Christian Courier has covered peace issues in the Middle East often and well. Once again, violence has broken out recently between the Israelis and the Palestinians. Is there any hope for peace? The issues have seemed to be intractable for more than 65 years.
Many Christians have left Palestine and now there is only a tiny minority left. Of those Christians who remain in Palestine, some continue to work year after year to bring reconciliation between the two parties. One notable group is called Musalaha, an Arabic word for “reconciliation.” This group was founded over 25 years ago by Salim Munayer, a professor at Bethlehem Bible College. According to the Musalaha website (musalaha.org):
Musalaha is a non-profit organization that seeks to promote reconciliation between Israelis and Palestinians as demonstrated in the life and teaching of Jesus. We endeavor to be an encouragement and advocate of reconciliation, first among Palestinian and Israeli believers and then beyond to our respective communities. Musalaha also aims at facilitating bridge building among different segments of Israeli and Palestinian societies according to biblical reconciliation principles.
A particular focus of Musalaha is bringing Christians and Messianic Jews together. Between these two groups is a distinct difference in their views about the land. Messianic Jews believe God gave the land to the Jews for all time. Christians claim that they have lived in the land that they have owned for hundreds of years and therefore the land belongs to them. Musalaha works to bring these two groups together in order that each group can tell its own story. The method is to take small groups – often women and teenagers – to the desert for a week or so. There they talk together, make food together and engage in recreational activities for several days. Out in the desert it is extremely difficult to leave if the conversations become too painful. As they tell each other their stories of pain and fear, they come to appreciate each other, even if they do not always end up agreeing. They see each other as human beings who sincerely want to live in peace and security. The level of respect goes up significantly. To say that reconciliation happens so that a true peace accord will develop is asking too much. But clearly it is a time for truth-telling.
Musalaha hopes to expand this ministry to other Israelis and Palestinian Muslims. After people have spent several days together – talking, eating and playing together – they will be loath to pick up weapons or attempt to gain an advantage.
The key element is listening. It does not happen quickly, but over time the participants learn that both sides have pain and both want the pain to end.
Listening to both sides is what has been missing in a long history of turmoil in the Middle East. In the past the United States Secretary of State flew over Damascus to Israel without stopping. One wonders what might have happened if the West had listened to the Syrians instead of naming it a “terrorist nation.”

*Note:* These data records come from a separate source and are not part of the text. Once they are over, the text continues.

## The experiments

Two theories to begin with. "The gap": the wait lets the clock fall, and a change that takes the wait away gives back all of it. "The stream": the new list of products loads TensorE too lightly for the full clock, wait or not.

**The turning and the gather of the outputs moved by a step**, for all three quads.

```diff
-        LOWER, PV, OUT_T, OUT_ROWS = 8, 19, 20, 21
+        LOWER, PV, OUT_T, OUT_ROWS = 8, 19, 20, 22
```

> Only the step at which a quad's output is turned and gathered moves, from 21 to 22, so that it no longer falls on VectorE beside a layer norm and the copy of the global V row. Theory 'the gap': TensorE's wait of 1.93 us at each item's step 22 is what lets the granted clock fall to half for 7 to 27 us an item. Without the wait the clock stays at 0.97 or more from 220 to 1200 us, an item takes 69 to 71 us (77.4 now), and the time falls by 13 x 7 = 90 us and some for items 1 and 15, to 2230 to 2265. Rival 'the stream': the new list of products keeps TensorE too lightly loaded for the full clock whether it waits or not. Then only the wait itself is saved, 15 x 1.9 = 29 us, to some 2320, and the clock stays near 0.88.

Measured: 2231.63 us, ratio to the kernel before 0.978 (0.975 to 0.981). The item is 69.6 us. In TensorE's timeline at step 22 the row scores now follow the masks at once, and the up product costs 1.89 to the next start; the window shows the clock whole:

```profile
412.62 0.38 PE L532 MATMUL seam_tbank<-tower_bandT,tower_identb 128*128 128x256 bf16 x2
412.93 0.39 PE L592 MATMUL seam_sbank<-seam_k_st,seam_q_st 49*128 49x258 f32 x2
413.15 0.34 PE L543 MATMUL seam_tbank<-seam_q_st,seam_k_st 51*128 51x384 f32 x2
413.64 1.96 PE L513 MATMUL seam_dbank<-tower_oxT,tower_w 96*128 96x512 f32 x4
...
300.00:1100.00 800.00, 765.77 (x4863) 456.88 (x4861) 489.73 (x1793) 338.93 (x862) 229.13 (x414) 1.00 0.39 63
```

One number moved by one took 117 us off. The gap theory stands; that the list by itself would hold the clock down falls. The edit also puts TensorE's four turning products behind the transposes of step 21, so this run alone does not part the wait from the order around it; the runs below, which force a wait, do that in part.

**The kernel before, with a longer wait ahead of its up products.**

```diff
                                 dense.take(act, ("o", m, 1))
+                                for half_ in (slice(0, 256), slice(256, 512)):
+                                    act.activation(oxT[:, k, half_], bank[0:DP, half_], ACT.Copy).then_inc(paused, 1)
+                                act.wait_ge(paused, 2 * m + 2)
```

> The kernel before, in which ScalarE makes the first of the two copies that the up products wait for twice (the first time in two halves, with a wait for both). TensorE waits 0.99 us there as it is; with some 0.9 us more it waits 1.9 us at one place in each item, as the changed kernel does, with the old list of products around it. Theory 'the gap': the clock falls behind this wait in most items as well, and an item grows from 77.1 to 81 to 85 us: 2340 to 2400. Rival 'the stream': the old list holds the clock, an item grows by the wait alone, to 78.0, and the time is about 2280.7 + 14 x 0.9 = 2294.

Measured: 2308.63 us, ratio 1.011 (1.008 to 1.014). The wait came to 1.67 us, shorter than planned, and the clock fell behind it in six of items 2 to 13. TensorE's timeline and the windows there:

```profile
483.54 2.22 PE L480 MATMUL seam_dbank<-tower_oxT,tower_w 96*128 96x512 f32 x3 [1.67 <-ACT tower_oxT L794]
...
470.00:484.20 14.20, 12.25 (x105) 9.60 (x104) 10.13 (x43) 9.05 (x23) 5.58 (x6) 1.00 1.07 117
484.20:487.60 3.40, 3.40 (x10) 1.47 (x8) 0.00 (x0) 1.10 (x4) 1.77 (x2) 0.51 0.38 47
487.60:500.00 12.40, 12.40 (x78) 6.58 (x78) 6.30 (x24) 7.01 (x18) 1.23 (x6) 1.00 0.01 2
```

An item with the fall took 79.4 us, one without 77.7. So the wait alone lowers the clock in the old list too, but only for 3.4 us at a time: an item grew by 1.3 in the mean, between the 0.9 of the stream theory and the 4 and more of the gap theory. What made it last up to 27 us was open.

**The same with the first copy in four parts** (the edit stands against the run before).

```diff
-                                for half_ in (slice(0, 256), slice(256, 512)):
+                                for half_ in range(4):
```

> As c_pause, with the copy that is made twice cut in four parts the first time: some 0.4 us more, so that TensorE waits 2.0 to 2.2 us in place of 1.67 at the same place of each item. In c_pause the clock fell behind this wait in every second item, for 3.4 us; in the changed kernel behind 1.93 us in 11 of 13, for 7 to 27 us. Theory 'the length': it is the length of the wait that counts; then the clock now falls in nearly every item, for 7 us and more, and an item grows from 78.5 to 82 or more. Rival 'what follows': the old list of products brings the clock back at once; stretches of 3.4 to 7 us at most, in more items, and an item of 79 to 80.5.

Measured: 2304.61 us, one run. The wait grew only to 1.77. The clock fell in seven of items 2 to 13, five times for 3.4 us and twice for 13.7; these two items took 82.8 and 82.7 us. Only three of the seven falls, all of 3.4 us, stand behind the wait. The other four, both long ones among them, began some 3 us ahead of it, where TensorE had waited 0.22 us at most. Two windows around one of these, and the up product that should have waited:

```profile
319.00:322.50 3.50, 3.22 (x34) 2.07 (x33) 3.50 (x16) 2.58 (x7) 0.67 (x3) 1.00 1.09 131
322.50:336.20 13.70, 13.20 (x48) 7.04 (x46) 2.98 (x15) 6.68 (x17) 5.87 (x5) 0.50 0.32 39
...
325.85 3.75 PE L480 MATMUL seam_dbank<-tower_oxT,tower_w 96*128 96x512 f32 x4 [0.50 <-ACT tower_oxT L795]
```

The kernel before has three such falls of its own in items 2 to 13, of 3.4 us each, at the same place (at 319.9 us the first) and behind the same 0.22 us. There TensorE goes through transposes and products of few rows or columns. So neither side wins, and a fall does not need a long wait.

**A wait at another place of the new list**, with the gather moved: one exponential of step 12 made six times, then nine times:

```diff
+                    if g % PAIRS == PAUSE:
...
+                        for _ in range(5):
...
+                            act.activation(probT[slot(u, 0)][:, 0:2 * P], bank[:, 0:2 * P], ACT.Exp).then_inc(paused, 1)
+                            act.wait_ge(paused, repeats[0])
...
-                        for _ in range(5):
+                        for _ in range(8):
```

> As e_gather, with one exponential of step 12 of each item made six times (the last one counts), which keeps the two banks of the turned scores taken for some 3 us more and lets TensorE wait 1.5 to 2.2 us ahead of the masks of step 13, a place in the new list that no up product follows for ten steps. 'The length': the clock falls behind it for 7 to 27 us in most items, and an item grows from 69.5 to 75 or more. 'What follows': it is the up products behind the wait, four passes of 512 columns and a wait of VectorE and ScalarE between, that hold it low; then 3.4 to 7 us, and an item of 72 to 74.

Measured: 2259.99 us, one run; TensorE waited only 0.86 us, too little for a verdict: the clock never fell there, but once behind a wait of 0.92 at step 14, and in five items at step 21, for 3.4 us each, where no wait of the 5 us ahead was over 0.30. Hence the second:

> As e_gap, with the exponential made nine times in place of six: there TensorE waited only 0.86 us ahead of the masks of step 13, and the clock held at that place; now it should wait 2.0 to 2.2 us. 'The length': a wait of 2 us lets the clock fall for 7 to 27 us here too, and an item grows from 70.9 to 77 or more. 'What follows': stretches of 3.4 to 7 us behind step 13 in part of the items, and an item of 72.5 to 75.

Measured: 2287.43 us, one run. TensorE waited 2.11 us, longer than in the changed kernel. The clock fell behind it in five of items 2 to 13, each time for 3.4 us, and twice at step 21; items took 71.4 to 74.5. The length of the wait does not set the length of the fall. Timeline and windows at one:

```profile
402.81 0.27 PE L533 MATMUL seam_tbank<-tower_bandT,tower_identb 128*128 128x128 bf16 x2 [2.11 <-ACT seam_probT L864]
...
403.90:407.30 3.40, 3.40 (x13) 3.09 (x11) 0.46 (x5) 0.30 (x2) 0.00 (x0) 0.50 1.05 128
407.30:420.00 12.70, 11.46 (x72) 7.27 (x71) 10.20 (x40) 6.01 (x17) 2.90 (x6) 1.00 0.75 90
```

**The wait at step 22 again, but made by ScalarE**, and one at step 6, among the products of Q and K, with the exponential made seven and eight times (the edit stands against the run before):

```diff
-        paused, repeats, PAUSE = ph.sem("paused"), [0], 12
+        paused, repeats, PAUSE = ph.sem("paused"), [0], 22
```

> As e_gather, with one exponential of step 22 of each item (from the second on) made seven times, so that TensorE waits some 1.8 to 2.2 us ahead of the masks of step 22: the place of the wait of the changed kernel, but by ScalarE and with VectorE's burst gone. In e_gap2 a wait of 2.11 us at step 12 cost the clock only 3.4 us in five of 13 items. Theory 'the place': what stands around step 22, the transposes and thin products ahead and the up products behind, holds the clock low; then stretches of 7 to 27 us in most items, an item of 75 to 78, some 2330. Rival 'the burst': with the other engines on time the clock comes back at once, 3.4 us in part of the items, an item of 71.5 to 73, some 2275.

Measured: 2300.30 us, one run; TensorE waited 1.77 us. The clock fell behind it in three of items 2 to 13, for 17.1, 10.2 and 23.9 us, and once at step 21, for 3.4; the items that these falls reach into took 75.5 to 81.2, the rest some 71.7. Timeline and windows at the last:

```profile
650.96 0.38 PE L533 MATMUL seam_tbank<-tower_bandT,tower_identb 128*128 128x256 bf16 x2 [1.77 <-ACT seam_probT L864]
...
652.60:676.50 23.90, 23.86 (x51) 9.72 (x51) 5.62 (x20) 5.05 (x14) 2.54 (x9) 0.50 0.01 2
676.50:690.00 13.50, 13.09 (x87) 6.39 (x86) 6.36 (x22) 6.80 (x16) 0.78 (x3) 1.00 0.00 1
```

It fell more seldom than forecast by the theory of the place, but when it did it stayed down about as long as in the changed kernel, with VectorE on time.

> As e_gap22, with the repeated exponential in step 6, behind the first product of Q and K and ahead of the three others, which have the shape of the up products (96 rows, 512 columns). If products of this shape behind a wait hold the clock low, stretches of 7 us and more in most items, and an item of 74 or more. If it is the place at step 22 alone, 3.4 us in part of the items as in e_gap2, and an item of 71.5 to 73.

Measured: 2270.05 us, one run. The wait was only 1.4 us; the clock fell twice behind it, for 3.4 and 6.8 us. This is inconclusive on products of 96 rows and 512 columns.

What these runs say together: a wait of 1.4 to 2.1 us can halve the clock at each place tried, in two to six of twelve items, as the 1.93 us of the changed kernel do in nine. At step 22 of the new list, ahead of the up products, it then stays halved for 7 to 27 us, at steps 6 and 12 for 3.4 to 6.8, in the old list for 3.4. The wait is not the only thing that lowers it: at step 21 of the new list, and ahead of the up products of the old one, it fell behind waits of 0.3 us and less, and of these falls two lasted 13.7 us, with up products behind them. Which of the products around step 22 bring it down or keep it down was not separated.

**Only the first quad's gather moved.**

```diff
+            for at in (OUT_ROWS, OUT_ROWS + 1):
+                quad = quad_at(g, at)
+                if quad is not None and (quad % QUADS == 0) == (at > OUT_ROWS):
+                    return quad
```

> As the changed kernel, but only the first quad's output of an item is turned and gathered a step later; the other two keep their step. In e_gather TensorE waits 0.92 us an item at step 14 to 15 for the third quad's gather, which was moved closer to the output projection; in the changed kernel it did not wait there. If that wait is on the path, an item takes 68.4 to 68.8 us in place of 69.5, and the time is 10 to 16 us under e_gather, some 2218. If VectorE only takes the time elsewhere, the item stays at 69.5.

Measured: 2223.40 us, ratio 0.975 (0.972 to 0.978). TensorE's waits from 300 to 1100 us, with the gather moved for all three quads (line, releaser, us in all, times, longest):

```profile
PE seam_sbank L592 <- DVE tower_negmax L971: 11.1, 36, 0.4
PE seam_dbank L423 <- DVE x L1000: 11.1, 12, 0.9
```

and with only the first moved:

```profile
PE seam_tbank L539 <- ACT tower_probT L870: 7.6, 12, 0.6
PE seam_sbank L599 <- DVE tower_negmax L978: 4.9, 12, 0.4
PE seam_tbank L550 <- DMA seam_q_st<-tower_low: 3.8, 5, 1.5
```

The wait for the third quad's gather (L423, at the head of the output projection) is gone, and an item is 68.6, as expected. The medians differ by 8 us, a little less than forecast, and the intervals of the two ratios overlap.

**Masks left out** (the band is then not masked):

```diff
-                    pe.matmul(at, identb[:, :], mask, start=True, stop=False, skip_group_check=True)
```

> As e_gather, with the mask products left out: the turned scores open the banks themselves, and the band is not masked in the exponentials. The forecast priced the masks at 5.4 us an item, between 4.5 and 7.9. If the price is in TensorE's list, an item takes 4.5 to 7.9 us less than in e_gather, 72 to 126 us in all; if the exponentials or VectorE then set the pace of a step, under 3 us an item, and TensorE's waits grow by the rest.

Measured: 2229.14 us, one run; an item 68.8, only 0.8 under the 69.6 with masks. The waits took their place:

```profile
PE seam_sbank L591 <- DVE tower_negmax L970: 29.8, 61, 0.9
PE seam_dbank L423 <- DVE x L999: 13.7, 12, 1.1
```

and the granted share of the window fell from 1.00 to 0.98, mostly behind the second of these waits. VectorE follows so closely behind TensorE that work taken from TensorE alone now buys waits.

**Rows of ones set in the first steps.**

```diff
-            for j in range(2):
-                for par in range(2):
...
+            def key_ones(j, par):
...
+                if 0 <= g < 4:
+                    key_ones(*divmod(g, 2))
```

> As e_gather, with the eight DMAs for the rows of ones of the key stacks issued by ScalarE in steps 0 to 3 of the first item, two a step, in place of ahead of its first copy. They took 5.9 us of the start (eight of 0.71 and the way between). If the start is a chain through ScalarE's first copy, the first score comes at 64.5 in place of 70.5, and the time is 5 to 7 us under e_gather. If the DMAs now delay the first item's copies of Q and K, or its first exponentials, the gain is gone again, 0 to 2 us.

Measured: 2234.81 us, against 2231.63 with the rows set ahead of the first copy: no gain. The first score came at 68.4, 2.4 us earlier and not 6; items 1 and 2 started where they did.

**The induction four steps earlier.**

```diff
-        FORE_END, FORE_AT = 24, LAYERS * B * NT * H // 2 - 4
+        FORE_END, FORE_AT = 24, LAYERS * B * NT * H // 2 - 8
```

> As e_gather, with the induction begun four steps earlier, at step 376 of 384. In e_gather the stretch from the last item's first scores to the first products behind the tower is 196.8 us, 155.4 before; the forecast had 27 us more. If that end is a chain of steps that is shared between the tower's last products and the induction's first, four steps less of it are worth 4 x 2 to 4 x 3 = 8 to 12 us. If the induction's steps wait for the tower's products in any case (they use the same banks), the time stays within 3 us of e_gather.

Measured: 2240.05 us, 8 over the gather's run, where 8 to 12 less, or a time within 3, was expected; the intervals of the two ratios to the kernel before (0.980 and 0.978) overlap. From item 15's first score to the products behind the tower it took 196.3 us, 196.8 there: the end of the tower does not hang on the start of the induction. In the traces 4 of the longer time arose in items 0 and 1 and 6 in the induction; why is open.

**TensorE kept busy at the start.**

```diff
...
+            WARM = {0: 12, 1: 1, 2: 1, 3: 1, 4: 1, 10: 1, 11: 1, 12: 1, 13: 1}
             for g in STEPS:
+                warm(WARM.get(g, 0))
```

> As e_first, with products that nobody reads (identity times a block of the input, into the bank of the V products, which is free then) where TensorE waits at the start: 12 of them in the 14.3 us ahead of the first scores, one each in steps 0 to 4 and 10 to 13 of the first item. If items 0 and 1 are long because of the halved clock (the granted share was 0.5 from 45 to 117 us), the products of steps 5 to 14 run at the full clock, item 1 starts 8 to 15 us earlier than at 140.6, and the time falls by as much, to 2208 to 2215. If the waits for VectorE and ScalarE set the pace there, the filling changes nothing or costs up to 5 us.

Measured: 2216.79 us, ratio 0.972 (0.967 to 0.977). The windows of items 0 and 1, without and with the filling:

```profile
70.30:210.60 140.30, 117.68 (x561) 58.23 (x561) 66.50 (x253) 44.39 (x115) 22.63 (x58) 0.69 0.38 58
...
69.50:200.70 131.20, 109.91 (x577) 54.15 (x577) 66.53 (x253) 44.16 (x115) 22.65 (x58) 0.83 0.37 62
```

Many Christians are very poor at listening to both sides in the Middle East, particularly the Christian Zionists from America. In their zeal to support Israel they spend much money for travel to Israel but rarely visit with Palestinian Christians. About them the Palestinian Christians say, “They come to visit the dead stones in the Holy Land but they do not visit the living stones.”
Musalaha is not alone in its mission to get both sides to listen, but I use it as an example of what needs to be done. Without listening to the pain of each side, the problems will not be solved.
Will the process of listening bring about peace? I believe it will be successful if both sides are willing. At the same time, I am under no illusion that peace will happen quickly. However, the focus of Musalaha is not first of all on success. Instead, this group wants to be faithful to the Lord in promoting peace. The results are left to God. Indeed, this should be a life principle for all of us: be faithful to what God calls us to do and leave the results to him.
What is needed is a Truth and Reconciliation Commission similar to those of South Africa between whites and blacks and in Canada where First Nations people and those who came later learned to talk. Much time is needed to tell the truth. It may be too early for reconciliation, but it is not too early for truth.